The other day, I felt really happy for an unknown reason. My immediate reaction was to try to work out why and then tell myself that whenever I felt happy like that, something bad would happen so it wasn’t good to feel happy. First of all, I used “defusion” to distance myself from the unhelpful thought. Then, however, I thought that, if my thoughts were true, wouldn’t the best thing to do be to enjoy the feeling while it was there, rather than make it go away with such thoughts. Consequently, I used “expansion” with a “good” feeling. I focused on the way my mouth was shaped into a smile, my stomach had delicious butterflies and a laugh was a bubble in my throat waiting to be released. Eventually, like all feelings, it passed. This time, however, I fully experienced the feeling and simply allowed it to be there. It was very enjoyable, too. Maybe something bad is going to happen. Who knows? If it does, I have a lovely feeling of happiness to remember that may just help.
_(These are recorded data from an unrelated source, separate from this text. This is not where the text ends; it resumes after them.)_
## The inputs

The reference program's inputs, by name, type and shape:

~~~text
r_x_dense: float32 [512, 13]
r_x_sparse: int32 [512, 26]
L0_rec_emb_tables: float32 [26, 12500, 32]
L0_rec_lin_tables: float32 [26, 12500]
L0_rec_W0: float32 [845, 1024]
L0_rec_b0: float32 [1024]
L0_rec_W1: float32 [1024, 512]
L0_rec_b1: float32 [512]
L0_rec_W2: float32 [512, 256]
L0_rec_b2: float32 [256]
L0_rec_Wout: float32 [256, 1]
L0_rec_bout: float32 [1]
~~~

Action: Another important part to ACT is living by one’s values. I’m going to deal with that in my next blog post. The idea of action is the third component to the first part of ACT. Having defused from one’s unhelpful thoughts and expanded to allow room for whatever one’s emotions are, one commits to a course of action doing something one values or working towards a goal that allows one to live by one’s values, and giving it one’s full attention.

The most frequent situation in which I use ACT is when I’m out and about and feeling nervous. I simply commit to continue what I’m doing. I value being able to get out, after having experienced agoraphobia. Even though my mind is telling me that I’m going to have a panic attack and die and my heart is trying to beat its way out of my chest, I choose to commit to being wherever it is that I am and doing whatever it is that I’m doing. Furthermore, I try to notice all that is going on in that situation. I do so by sense. I focus on what I can see, hear, smell, taste and feel, depending on what I’m doing. Of course, thoughts and emotions always come and go. I try my best to let them do so without engaging.

We can’t help what we think or feel; all we can do is defuse from our thoughts and expand for our emotions. We can, however, control what we do and how we do it. There will always be “unhelpful” thoughts and “negative” emotions, over which we have no control. To be able to walk out the front door, say no to another drink, walk away from a futile argument with a loved one, say no to that chocolate cake because your doctor has told you that you’re morbidly obese and you want to be around to see your kids reach adulthood are actions which can be chosen to live one’s values.